ACTIVITY
Repeat word for word, please, only the lines of the material from the one containing "12. Pipelined loop." through its final line, both ends included.

RECORDS
※

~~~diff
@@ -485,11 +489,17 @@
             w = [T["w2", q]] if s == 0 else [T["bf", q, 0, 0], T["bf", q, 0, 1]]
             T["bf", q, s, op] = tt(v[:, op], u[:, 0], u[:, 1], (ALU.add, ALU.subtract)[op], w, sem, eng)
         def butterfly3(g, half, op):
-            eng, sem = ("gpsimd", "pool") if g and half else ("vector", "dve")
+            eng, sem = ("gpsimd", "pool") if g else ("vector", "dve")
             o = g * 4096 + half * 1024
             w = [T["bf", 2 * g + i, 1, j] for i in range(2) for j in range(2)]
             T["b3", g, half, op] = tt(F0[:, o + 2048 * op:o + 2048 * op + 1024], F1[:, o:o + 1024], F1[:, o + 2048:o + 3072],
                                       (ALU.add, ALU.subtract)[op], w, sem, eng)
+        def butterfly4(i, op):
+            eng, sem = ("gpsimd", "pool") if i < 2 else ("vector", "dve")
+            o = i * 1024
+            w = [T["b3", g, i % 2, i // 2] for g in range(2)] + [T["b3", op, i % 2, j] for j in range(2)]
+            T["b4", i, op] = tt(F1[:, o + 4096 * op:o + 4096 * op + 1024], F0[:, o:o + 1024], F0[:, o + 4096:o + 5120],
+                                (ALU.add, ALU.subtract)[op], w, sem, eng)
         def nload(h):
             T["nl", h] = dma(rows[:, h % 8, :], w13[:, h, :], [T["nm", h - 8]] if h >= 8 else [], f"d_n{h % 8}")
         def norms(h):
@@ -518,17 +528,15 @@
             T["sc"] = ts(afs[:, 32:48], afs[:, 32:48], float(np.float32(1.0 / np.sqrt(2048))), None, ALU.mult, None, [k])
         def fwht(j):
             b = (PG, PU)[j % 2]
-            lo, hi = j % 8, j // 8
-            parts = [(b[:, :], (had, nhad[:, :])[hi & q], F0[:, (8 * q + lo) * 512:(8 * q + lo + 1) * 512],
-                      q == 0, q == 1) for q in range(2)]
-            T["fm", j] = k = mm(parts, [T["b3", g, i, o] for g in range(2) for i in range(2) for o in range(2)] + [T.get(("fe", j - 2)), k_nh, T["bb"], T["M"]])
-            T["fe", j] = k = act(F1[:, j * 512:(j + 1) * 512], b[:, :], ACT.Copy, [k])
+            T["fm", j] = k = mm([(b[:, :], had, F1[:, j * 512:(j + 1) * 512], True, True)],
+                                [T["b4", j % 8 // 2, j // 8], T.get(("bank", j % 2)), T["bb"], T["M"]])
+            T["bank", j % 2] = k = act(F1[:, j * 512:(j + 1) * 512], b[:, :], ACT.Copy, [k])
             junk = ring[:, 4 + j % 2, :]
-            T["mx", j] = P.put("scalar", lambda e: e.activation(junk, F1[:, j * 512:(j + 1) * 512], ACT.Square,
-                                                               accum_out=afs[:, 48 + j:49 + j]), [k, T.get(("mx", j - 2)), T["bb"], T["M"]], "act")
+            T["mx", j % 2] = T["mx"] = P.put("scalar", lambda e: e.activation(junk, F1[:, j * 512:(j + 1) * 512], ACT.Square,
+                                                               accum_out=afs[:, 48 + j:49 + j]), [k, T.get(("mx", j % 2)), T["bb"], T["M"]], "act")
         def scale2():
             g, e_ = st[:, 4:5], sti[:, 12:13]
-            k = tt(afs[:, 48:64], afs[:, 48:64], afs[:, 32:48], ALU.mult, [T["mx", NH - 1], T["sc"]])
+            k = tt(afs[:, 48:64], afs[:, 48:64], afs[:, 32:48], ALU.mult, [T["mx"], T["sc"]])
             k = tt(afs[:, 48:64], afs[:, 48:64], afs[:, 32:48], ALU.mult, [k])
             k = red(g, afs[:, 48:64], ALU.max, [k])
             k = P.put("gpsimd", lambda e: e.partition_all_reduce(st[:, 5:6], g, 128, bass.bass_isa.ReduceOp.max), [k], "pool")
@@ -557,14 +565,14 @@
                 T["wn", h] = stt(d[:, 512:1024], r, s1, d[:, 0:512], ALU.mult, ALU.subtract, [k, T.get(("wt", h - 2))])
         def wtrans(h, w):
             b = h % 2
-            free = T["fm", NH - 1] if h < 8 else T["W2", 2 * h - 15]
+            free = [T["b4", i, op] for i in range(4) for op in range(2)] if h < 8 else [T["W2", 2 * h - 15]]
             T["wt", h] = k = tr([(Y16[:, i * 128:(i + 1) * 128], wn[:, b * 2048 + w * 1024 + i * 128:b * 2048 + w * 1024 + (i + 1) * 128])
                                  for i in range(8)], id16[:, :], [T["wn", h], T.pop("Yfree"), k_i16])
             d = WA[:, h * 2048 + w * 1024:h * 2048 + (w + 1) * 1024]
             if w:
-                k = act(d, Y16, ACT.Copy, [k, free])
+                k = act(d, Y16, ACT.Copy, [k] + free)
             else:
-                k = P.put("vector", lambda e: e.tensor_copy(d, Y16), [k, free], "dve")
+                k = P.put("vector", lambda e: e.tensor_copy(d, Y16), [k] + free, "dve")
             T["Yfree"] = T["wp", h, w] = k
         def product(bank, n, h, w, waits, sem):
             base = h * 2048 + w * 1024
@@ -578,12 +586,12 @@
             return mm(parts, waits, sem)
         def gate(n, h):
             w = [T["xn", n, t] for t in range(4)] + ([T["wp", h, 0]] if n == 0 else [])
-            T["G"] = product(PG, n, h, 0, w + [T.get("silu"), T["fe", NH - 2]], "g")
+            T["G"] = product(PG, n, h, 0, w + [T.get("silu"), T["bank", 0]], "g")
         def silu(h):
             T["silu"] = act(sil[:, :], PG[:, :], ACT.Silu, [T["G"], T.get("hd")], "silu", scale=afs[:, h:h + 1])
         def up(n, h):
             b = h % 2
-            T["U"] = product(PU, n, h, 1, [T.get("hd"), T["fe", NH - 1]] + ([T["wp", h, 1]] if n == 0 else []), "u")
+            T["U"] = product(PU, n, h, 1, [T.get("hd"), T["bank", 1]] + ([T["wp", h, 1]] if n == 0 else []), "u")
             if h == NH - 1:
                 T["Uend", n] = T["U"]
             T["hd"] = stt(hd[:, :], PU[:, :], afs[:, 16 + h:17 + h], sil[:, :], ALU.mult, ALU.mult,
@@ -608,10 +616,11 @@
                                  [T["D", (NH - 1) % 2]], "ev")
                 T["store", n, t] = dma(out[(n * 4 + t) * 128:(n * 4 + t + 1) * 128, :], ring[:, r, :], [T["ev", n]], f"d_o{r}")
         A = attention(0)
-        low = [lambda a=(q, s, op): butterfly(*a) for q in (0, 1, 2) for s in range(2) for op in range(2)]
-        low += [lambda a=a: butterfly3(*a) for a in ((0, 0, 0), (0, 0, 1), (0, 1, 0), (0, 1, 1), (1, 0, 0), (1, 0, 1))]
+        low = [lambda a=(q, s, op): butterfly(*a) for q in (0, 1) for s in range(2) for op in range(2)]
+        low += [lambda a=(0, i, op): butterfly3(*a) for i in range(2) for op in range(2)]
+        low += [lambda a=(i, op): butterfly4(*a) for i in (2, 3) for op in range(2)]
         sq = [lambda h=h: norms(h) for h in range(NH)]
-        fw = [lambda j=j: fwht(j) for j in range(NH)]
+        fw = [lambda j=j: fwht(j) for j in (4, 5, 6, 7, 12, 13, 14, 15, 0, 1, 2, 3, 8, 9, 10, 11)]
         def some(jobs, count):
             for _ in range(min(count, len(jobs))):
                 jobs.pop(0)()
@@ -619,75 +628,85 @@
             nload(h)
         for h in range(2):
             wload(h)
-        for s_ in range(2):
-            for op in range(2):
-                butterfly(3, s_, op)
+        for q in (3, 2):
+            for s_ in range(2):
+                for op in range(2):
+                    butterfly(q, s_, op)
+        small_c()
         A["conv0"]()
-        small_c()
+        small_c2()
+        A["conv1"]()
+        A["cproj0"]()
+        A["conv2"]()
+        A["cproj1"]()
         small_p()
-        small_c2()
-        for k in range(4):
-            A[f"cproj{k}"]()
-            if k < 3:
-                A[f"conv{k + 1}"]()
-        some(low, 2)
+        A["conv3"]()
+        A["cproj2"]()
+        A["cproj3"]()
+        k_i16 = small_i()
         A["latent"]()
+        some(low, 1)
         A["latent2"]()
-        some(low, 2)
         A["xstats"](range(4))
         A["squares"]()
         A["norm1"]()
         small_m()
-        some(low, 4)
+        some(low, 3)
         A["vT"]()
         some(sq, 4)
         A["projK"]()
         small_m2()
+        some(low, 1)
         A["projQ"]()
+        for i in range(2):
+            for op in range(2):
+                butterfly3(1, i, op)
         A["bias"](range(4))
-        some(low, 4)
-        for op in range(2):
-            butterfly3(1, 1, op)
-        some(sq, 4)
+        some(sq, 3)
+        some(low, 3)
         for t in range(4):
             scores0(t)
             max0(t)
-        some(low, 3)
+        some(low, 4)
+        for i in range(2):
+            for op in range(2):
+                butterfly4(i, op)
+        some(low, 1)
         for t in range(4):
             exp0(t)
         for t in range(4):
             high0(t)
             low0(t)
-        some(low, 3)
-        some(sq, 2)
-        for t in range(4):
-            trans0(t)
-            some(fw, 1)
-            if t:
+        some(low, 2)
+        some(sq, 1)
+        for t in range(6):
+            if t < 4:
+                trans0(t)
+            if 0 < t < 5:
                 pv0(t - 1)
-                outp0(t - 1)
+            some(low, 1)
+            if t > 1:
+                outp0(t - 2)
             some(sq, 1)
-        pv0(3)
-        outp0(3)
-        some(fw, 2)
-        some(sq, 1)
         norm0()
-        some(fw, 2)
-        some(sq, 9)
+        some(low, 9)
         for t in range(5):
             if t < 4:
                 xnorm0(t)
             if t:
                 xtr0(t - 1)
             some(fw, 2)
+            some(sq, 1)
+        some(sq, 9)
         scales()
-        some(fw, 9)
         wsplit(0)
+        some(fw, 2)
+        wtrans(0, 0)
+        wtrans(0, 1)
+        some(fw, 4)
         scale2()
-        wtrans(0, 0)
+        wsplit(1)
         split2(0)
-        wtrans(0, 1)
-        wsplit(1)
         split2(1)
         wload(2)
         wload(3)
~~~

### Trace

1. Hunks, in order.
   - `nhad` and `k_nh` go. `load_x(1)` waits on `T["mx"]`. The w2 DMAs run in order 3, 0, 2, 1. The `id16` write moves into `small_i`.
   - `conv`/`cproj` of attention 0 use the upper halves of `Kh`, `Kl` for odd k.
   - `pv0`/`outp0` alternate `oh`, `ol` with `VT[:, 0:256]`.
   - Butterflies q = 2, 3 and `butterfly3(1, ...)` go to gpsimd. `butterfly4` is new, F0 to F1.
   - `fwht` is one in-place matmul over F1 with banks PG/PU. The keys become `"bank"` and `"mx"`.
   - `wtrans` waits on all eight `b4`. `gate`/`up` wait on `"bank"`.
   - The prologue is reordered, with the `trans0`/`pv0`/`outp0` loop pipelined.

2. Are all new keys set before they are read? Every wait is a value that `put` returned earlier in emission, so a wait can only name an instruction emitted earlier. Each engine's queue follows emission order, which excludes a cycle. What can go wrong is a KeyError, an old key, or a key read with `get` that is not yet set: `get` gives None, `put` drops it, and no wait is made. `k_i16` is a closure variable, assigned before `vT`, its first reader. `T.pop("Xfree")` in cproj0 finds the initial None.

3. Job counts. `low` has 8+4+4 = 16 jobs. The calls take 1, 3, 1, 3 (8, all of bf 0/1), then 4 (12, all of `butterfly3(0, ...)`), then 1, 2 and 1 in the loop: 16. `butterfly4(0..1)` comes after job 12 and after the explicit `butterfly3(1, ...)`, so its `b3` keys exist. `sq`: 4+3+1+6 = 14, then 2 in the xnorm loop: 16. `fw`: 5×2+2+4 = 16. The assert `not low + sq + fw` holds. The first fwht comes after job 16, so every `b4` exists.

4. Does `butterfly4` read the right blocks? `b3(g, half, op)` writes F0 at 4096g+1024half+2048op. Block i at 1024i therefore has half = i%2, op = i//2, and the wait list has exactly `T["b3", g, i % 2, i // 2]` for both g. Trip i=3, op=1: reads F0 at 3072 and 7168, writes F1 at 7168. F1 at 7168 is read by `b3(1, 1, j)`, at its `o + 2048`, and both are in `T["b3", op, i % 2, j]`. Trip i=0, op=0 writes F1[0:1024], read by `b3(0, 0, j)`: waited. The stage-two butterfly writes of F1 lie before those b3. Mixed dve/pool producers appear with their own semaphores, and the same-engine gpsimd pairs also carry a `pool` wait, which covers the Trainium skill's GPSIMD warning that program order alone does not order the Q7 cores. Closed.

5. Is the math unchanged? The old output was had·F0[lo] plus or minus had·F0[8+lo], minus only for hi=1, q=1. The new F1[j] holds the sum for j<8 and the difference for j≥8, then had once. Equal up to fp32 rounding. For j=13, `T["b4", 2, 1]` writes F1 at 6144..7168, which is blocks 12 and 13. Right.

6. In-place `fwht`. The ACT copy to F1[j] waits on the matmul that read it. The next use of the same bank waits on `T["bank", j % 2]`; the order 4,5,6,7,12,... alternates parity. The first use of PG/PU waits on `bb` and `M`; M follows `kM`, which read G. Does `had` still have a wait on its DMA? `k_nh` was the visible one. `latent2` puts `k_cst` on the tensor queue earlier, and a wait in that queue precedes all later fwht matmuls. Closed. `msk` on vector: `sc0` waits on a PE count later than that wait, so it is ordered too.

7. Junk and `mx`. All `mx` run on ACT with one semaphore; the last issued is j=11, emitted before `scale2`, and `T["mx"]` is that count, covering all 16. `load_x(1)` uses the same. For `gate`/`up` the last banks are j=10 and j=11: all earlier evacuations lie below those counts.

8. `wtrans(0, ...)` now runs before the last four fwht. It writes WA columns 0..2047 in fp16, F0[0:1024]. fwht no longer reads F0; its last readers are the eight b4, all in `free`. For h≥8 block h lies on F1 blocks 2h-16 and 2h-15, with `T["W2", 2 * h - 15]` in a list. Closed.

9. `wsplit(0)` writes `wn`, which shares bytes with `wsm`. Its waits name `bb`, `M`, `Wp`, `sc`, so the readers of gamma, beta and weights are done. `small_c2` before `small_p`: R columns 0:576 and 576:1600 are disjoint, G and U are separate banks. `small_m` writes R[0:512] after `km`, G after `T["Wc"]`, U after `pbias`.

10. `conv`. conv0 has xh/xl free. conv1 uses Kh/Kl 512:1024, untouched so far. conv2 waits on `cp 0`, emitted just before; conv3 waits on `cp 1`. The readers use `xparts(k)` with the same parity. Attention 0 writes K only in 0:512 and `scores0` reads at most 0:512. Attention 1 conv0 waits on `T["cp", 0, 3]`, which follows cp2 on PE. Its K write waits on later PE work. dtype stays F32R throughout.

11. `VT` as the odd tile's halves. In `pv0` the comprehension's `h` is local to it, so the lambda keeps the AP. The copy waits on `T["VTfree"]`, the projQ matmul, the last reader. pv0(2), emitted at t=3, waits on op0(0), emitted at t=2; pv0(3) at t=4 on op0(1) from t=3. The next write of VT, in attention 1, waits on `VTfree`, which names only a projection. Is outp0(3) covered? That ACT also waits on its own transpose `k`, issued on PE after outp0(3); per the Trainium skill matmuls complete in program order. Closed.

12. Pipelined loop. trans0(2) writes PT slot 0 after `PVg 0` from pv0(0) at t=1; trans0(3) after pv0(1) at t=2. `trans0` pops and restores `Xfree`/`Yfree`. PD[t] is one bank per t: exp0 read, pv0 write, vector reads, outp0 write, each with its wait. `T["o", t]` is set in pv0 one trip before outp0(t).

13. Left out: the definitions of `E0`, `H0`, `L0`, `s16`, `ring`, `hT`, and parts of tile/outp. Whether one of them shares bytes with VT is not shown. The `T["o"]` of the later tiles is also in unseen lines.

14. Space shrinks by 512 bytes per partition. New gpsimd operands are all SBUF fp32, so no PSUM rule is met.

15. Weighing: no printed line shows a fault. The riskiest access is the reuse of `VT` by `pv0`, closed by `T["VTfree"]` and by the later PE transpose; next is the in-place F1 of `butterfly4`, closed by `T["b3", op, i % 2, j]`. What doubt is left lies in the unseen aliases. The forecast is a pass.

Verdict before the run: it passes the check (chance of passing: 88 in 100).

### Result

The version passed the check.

※

RESULT OF THIS TASK
12. Pipelined loop. trans0(2) writes PT slot 0 after `PVg 0` from pv0(0) at t=1; trans0(3) after pv0(1) at t=2. `trans0` pops and restores `Xfree`/`Yfree`. PD[t] is one bank per t: exp0 read, pv0 write, vector reads, outp0 write, each with its wait. `T["o", t]` is set in pv0 one trip before outp0(t).

13. Left out: the definitions of `E0`, `H0`, `L0`, `s16`, `ring`, `hT`, and parts of tile/outp. Whether one of them shares bytes with VT is not shown. The `T["o"]` of the later tiles is also in unseen lines.

14. Space shrinks by 512 bytes per partition. New gpsimd operands are all SBUF fp32, so no PSUM rule is met.

15. Weighing: no printed line shows a fault. The riskiest access is the reuse of `VT` by `pv0`, closed by `T["VTfree"]` and by the later PE transpose; next is the in-place F1 of `butterfly4`, closed by `T["b3", op, i % 2, j]`. What doubt is left lies in the unseen aliases. The forecast is a pass.

Verdict before the run: it passes the check (chance of passing: 88 in 100).

### Result

The version passed the check.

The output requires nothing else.